Ibrahim Rugova, the first president of Kosovo, was buried there in 2006. Recently, the former Kosovo Albanian political prisoner and activist Adem Demaci, who died in July, was buried not far from the monument.

During Hashim Thaci’s government in 2013, there was a plan to build a large memorial complex to former president Rugova that included an amphitheater, a lake, and the KLA graveyard.

The Ministry of Environment and Spatial Planning signed a contract with two companies, FERDA and UNICOM, to complete the first phase of construction for the memorial complex.

The 468,894 euro contract, signed on March 11, 2013, foresaw the building of the amphitheater, walkways, the lake, lighting, the KLA martyr’s graveyard and “the National Liberation War plateau.”

In 2013, Muharrem Elshani, owner of UNICOM, affirmed that the current memorial would be demolished as part of the contract to remodel the plateau where the monument stands – after the ministry had denied that it would be destroyed.

According to an earlier report by BIRN, the plan for the tender bid clearly included “the demolition of the existing concrete.”

The contract was terminated in October 2016, as only 42 per cent of the contract was fulfilled within the specified time frame, data from the ministry shows.

Part of the National Liberation War Monument from the ’60s. | Courtesy of Spomenik Database

The same year, all the documents on the memorial project were transferred to the Agency for the Management of Memorial Complexes, AMKMK, “for the continuation of further phases”. The 270,000 euros left from the tender were re-purposed for another memorial dedicated to Rugova, in the town of Istog.

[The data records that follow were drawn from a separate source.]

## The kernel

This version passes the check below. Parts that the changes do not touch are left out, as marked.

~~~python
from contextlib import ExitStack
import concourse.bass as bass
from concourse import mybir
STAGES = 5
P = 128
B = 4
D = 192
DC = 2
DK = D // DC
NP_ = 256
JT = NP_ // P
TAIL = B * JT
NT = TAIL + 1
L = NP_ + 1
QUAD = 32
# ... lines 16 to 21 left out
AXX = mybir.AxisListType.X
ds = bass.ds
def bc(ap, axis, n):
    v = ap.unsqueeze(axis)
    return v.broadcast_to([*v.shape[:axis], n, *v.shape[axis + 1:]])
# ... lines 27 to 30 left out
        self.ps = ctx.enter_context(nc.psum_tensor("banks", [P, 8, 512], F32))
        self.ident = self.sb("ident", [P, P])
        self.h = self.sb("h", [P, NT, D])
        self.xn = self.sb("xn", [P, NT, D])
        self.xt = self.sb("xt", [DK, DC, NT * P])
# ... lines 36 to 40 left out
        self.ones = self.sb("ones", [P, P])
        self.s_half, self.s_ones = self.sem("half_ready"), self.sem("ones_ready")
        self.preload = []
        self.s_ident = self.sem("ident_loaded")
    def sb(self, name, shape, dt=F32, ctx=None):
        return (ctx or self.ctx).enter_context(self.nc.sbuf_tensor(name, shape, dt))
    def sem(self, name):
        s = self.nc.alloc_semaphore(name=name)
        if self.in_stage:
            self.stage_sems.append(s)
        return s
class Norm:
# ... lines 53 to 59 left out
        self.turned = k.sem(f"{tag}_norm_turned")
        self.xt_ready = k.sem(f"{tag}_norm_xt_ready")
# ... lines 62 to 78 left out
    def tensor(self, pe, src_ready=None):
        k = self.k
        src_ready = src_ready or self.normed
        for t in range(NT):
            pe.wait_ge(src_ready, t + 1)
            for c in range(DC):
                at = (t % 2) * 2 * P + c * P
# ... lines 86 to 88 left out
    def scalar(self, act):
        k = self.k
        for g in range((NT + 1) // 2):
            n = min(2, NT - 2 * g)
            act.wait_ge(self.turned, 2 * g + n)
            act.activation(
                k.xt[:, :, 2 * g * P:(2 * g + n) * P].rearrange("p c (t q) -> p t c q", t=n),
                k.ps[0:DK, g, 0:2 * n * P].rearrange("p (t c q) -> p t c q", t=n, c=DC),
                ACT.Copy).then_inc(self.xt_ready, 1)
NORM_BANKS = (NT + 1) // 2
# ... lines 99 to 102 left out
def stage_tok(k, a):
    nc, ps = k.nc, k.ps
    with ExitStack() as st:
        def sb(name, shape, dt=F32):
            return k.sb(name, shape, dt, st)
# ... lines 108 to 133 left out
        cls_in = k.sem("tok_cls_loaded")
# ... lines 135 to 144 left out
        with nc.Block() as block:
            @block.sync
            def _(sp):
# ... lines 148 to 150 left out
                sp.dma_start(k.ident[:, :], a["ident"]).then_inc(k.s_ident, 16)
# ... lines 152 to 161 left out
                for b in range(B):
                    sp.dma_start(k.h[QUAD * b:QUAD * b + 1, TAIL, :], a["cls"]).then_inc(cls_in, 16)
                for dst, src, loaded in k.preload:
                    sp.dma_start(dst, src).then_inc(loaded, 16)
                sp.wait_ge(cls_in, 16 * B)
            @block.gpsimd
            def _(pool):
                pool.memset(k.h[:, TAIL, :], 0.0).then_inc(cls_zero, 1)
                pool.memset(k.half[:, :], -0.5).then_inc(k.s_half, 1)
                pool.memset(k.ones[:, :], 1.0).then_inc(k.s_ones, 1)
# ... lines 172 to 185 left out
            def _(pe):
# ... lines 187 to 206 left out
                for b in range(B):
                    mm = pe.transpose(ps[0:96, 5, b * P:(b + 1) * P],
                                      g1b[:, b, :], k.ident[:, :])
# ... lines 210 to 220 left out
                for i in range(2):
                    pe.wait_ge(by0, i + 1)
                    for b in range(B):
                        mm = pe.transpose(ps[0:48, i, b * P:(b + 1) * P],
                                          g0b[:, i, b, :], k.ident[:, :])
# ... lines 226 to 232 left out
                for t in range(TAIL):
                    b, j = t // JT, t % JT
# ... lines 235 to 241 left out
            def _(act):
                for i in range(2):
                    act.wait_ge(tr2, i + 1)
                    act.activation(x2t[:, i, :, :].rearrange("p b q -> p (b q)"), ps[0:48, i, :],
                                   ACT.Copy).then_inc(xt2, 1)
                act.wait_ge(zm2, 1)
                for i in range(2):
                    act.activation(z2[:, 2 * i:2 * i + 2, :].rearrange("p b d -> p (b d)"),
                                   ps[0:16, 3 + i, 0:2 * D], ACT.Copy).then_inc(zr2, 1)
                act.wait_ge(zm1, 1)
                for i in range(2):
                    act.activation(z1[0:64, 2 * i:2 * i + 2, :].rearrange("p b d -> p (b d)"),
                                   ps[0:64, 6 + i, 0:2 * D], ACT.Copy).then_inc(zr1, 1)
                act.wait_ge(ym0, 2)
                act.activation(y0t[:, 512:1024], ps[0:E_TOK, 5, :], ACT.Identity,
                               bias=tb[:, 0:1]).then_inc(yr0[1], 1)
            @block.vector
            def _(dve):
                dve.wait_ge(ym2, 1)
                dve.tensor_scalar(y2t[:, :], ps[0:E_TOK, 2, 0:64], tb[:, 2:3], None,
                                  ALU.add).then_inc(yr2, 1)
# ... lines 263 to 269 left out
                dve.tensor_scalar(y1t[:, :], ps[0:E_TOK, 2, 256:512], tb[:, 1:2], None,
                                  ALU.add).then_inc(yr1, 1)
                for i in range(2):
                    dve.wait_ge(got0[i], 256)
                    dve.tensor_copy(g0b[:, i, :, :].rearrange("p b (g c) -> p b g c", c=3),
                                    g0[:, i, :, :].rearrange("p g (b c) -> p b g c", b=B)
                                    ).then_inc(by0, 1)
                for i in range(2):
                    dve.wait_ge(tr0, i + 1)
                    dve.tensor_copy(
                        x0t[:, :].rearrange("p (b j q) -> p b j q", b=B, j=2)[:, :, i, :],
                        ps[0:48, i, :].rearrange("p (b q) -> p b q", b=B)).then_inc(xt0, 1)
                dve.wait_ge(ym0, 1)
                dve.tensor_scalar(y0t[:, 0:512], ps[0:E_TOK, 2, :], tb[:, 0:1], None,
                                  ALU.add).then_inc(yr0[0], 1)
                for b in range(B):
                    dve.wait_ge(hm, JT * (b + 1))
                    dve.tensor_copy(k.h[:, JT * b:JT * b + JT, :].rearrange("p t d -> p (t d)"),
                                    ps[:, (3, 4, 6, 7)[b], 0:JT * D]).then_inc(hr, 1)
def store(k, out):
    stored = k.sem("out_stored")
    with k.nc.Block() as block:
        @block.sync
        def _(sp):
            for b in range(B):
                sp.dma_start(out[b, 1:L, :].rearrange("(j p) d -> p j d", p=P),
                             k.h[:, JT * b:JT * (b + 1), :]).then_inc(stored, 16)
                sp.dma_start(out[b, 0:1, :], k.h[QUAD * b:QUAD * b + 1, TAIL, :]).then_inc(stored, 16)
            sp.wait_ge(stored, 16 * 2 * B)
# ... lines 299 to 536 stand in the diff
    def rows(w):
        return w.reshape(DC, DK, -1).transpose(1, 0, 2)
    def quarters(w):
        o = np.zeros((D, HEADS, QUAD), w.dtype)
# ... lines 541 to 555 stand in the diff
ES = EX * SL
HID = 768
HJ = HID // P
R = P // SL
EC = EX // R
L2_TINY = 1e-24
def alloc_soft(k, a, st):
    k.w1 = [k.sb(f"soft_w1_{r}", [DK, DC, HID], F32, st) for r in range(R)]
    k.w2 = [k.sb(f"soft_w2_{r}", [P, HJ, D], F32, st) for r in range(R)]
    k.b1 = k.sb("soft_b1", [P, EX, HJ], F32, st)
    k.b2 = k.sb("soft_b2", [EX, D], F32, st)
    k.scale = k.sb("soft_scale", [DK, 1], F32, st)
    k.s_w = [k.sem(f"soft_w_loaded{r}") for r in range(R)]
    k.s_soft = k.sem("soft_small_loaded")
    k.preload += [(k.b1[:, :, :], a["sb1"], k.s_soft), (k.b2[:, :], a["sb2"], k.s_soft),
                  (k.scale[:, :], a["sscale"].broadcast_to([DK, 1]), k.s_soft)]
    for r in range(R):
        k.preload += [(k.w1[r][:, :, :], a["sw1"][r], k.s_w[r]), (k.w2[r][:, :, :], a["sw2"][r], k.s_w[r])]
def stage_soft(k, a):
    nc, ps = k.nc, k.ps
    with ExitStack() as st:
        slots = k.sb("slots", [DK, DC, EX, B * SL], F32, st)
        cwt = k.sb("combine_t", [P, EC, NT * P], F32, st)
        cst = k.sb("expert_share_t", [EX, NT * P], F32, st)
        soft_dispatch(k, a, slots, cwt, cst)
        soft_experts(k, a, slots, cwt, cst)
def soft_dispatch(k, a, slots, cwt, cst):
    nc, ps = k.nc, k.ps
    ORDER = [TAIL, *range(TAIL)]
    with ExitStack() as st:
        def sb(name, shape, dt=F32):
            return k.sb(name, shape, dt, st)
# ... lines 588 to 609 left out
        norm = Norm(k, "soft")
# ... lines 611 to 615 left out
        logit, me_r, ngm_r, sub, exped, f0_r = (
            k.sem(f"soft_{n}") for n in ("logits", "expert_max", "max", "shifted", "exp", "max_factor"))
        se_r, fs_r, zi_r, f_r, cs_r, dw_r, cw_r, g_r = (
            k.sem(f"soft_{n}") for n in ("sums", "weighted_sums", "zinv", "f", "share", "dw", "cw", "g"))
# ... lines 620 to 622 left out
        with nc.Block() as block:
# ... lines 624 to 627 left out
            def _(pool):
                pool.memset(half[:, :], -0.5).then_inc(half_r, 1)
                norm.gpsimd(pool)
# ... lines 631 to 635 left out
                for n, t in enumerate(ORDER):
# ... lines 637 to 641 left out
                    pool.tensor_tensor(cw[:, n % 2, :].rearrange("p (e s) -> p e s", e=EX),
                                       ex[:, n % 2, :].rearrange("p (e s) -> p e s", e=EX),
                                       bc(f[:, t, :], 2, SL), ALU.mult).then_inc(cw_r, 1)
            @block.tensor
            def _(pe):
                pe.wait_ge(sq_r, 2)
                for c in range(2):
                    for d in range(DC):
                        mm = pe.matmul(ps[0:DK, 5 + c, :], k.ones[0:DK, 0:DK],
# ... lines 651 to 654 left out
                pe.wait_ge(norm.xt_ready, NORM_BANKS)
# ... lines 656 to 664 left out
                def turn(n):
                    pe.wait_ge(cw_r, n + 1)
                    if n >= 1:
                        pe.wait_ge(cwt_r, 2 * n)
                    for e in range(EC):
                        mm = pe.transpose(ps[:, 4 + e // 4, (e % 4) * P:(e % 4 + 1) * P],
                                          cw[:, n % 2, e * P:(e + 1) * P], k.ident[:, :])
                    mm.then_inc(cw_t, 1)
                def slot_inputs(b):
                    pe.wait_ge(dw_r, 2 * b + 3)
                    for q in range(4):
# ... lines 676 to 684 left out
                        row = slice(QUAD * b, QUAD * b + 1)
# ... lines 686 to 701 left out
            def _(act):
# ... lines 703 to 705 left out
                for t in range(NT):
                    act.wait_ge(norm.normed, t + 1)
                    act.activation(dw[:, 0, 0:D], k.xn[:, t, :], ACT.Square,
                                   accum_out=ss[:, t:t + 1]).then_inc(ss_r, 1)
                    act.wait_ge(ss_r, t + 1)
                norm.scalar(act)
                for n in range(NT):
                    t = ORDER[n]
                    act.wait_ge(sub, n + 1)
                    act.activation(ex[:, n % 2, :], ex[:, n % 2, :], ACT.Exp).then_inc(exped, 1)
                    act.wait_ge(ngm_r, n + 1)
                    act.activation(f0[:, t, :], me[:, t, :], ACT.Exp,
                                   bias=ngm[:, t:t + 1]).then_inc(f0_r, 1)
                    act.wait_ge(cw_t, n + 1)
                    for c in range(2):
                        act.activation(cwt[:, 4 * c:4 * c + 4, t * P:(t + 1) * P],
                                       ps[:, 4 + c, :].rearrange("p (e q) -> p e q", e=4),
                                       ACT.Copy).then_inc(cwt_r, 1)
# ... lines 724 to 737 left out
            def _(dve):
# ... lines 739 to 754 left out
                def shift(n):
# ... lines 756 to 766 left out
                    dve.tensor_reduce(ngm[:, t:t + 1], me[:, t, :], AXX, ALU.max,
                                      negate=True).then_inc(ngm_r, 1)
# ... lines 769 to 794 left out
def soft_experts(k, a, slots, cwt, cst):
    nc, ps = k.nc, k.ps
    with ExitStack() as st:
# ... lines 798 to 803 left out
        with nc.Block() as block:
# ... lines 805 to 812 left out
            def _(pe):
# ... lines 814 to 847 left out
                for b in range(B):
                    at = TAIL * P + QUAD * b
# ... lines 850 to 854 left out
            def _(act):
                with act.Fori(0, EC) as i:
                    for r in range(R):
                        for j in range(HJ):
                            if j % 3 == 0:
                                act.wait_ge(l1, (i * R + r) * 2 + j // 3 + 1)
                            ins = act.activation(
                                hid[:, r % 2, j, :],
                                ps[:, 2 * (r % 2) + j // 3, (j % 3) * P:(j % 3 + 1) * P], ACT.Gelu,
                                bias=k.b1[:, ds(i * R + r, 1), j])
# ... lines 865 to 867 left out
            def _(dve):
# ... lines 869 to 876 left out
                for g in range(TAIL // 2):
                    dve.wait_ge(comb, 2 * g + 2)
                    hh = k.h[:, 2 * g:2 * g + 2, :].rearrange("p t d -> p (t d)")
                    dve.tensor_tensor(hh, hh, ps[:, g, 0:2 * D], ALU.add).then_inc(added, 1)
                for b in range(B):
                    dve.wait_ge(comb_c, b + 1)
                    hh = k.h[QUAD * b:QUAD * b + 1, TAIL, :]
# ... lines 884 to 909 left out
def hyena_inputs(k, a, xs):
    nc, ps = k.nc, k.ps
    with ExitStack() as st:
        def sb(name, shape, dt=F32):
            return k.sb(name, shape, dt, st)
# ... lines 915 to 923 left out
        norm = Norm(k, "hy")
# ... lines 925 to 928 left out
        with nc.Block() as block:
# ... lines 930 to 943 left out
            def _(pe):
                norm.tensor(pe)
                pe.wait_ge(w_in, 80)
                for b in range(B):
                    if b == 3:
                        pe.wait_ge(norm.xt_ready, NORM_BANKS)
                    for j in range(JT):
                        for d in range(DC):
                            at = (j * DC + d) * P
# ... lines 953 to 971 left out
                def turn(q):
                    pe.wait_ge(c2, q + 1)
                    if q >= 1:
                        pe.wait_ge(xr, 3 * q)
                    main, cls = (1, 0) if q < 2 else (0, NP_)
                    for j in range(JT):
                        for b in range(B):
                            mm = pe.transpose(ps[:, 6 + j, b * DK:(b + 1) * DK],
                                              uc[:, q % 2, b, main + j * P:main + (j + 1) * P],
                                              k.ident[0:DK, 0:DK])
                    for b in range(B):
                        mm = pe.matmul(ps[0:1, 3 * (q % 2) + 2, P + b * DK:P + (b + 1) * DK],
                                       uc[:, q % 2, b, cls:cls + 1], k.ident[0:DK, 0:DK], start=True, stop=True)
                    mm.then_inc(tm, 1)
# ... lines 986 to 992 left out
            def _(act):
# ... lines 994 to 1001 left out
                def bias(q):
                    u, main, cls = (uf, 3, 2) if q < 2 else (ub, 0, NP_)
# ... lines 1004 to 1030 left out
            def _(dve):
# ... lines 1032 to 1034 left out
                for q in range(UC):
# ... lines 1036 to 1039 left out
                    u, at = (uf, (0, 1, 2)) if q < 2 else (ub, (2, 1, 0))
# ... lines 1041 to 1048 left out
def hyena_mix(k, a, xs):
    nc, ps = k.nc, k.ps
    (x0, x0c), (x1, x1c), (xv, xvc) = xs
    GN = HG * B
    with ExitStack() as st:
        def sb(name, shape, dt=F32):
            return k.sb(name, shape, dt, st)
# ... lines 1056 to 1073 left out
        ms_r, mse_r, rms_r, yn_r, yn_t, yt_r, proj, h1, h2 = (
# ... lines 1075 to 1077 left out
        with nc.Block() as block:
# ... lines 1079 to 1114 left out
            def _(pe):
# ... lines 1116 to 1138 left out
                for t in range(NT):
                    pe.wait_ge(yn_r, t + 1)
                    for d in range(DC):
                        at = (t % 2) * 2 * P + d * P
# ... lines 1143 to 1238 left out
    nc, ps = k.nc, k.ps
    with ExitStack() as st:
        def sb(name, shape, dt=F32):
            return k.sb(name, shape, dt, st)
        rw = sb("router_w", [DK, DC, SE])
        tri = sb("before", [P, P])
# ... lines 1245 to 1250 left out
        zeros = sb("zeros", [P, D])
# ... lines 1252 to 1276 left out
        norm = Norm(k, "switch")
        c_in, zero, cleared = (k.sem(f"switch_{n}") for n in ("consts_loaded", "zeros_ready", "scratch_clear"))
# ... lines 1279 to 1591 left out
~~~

Bislim Zogaj, the current director of the AMKMK, who took office two months ago, said his agency will soon start the process of finding another company to complete the project.

“We will start the memorial in 2019, because we are pretty late anyway but will then have a larger capacity,” he said.

Zogaj said the new project would differ from the planned complex in 2013, and efforts would be made to cooperate with other institutions.

“There should be radical changes to the [initial] project. Personally, I am interested in altering it because the context has changed from the time when the project was made. It should be a memorial complex, not only for Prishtina, but for the whole of Kosovo,” he said.

Asked about the possible destruction of the monument in the future project, Zogaj said that he did not know the details of the initial contract between the ministry and the two companies.

“I cannot give a competent answer [about the monument], as the context has changed. It should be a different project from the earlier one, and, regarding the monument … I cannot give you a decisive opinion,” he said.

When told about the legal protection that the monument enjoys under the Ministry of Culture, Zogaj said they would not go against the law.

“I do not know whether it is [protected] or not; if it is, there is nothing to be discussed … When we publish the tender for drawing up the project, we need to consider those that are protected by law,” he said.

In October 10, Minister of Culture Kujtim Gashi will sign the new list of cultural heritage items under temporary protection. Whether the status of these two memorials will be changed remains to be seen.

Ramku said that, through Docomomo workshops, he and his team are trying to gather information and ensure that Modernist monuments in Prishtina are put under temporary protection.

“All of them are under risk; when they’re not listed there is nothing you can do,” he said.

“But, you need to have [someone] with influence within the ministry, otherwise they won’t include them,” he said.

Recently, Docomomo Kosovo started an online petition, appealing for the protection of the former Germia shopping mall in Skenderbeu square, which according to their statement, is under threat of demolition in order to construct a new concert hall.

Still, institutional protection by the ministry does not ensure that the sites are not meddled with: the monument in Velania, as well as many other protected sites, such as the Clock Tower in Prishtina, are riddled with graffiti and surrounded by garbage.